Depois, no meio da narrativa de momentos da felicidade, sua adolescência exuberante é atingida pela separação de seus pais, o que acarreta uma reviravolta na sua vida. As cinco mulheres, quatro irmãs e a mãe, entram praticamente em um desamparo, que também se torna reconstruído, para comprovar que às vezes a topada ensina mais que o carinho. A mudança para a capital, que deve ser Fortaleza, mesmo não sendo citada, leva as jovens, de vida tão farta, anteriormente, a irem estudar em escola pública. A essas alturas, o leitor, baseado no senso comum, já calcula que essa garota autora não vai muito longe com seus sonhos. Ledo engano, acontece o contrário.

Margareth, ou doutora Margareth Amaral Medeiros, é médica ginecologista-obstetra das mais procuradas da cidade, que se presume ser Fortaleza. Pode ser qualquer outra capital, como também a cidade do interior em que morou, está em toda parte. É esse poder de universalização dos contextos que faz com que o leitor puxe pela imaginação nesse já citado jogo de enigmas. Esse recurso cria uma atmosfera metafórica tão intensa que a gente reconstrói com ela esses locais que não estão onde parece estarem. Eles estão nela, como mestre dessa obra, e em nós como ajudantes nesse soerguimento de cenários.
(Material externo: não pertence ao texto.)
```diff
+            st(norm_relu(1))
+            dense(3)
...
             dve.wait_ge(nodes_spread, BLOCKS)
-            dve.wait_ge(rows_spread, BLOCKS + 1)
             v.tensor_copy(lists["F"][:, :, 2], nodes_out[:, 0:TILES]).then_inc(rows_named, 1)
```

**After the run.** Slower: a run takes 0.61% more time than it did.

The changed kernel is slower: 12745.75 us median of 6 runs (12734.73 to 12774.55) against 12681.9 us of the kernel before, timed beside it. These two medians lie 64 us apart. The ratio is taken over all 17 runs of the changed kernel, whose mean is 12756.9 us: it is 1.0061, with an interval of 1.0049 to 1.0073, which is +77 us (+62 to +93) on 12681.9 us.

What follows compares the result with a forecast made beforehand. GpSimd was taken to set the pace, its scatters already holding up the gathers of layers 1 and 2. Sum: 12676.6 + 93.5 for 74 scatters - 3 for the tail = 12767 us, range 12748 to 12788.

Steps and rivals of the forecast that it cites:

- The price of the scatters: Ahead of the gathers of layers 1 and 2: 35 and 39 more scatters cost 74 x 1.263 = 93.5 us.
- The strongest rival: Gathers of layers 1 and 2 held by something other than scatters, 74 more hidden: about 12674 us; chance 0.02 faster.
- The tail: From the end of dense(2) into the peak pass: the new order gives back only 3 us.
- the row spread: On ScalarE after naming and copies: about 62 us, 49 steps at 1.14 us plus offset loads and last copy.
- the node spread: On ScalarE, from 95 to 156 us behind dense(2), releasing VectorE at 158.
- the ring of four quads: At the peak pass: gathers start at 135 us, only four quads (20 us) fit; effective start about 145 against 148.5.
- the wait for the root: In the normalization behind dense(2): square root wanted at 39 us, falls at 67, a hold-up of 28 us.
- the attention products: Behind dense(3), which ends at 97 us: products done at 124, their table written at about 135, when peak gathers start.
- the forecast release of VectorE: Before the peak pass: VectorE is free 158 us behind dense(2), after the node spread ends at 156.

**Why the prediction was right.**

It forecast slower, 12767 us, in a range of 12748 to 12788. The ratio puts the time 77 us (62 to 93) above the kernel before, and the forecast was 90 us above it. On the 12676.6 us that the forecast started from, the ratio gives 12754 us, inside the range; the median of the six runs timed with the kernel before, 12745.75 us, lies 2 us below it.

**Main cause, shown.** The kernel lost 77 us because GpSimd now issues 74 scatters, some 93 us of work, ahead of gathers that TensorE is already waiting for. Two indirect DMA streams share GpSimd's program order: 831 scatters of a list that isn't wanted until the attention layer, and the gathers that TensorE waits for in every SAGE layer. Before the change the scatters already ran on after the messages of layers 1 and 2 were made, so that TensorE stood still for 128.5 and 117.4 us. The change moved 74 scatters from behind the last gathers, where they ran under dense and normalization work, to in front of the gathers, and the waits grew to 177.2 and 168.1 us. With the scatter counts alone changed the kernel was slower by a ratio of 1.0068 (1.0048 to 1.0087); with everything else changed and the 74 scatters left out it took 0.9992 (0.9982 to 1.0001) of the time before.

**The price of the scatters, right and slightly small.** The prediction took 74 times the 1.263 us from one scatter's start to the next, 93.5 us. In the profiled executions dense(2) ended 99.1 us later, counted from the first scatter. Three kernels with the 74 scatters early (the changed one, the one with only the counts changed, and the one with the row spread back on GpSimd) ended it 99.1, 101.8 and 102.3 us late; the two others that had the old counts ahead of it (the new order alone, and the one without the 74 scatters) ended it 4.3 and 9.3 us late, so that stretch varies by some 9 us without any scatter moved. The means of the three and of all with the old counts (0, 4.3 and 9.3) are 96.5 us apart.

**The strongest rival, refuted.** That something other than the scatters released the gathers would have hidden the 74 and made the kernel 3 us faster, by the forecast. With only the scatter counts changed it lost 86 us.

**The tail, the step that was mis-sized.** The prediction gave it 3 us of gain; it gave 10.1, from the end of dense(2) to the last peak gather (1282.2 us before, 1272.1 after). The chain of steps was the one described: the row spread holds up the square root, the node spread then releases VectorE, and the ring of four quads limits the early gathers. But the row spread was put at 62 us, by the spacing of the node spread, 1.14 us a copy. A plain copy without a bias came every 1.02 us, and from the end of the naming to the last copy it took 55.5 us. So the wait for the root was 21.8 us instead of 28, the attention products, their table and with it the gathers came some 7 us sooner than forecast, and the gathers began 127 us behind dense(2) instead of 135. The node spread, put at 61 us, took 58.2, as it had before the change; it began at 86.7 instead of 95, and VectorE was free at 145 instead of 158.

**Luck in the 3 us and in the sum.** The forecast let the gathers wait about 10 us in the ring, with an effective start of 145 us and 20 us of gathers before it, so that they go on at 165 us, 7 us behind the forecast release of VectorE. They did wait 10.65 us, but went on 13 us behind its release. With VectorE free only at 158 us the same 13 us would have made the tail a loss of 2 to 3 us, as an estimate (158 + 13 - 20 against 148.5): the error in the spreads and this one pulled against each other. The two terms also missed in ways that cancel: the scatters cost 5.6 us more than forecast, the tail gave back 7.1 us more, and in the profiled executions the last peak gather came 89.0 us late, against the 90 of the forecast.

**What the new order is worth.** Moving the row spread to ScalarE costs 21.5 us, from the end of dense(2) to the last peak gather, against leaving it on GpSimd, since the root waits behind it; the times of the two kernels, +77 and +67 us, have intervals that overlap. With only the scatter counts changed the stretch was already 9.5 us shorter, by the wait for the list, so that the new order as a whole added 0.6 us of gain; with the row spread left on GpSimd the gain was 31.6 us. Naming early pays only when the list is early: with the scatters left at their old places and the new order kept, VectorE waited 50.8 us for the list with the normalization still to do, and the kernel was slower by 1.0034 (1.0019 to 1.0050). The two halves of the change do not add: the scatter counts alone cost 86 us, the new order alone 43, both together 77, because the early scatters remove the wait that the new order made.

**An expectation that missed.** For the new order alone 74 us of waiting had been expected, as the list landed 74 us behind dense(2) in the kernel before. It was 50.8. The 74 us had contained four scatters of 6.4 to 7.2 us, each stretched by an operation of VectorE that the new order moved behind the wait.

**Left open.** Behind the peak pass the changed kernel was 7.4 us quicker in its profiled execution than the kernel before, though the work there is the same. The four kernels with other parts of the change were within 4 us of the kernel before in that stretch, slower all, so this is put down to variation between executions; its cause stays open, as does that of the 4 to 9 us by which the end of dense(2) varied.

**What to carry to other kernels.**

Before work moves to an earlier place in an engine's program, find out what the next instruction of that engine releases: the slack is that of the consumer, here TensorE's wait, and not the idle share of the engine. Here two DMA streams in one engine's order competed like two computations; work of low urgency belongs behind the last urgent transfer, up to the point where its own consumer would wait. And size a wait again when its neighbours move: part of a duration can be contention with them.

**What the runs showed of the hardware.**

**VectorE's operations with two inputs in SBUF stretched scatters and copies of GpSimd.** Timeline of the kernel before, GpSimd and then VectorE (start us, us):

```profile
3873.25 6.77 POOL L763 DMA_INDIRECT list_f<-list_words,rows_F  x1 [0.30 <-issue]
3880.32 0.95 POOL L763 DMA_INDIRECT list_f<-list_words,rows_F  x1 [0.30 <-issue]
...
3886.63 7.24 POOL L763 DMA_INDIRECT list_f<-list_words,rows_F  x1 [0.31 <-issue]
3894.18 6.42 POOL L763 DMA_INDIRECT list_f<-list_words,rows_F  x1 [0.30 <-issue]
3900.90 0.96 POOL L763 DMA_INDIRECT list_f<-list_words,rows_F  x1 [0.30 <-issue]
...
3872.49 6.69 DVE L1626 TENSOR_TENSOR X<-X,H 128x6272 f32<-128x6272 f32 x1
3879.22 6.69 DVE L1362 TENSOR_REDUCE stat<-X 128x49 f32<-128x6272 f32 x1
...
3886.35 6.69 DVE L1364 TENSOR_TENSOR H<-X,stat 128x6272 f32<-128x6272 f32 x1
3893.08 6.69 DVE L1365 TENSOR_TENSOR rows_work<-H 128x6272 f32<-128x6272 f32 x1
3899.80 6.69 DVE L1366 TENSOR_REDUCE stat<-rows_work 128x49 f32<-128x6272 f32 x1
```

Margareth Medeiros é médica, poderia ser artista plástica, professora ou diretora de cinema. Podemos, no entanto, afirmar que uma nova faceta da sua vida agora apareceu. Ela é escritora memorialista. Faz uma ponte do passado com o presente sem cair no pieguismo. A custo, descobre-se que tem uma filha que se chama Érica. Com dificuldade maior ainda, e como leitor curioso, cheguei a concluir ser 60 anos aproximadamente sua idade. O pai era rico comerciante mas não lhe deixou herança. A mãe, uma guerreira. As freiras não lhe disseram adeus quando teve de deixar o colégio por conta da mudança de vida.

Essas encruzilhadas, que em alguns momentos fizeram pantomimas no seu caminho, foram ultrapassadas com elegância e sensibilidade. Todas lhe proporcionaram, no entanto, esse atalho que agora tenho em mãos, um livro bonito em que as trilhas construídas são reconstruções de trajetórias mais sublimes que as originais. Por isso tive que retornar às primeiras páginas para verificar mais uma vez o que diz sua irmã Janete, na apresentação. Ali ela afirma: "Além de seus papéis familiares, sociais e profissionais, os quais ela exerce com muita maestria, ela já foi maratonista, cantora, acordeonista, teatróloga, artista, cabeleireira, arquiteta, decoradora...".

Nesse mesmo retorno aos caminhos iniciais de suas memórias é importante verificar que na dedicatória, quem primeiro aparece são os filhos: Alex, Érica e Bruno. Em segundo lugar, o Messias, companheiro da caminhada. Depois vêm o genro e as noras, a mãe e as irmãs. Quanto ao pai, cujo nome não aparece no livro, há o desfecho da narrativa: afogou-se, juntamente com o filho do segundo casamento, nas águas do rio Jaguaribe. A autora foi ao velório e se lembra perfeitamente que as rosas sobre o caixão eram amarelas. Muito surreal essa imagem final do livro. Simbólica, essa imagem diz tudo do que quis dizer Margareth Amaral Medeiros, cujo texto é carregado de forma sutil, de um tom encantadoramente radical.


FONTE: Jornal Diário do Nordeste - 02/09/14.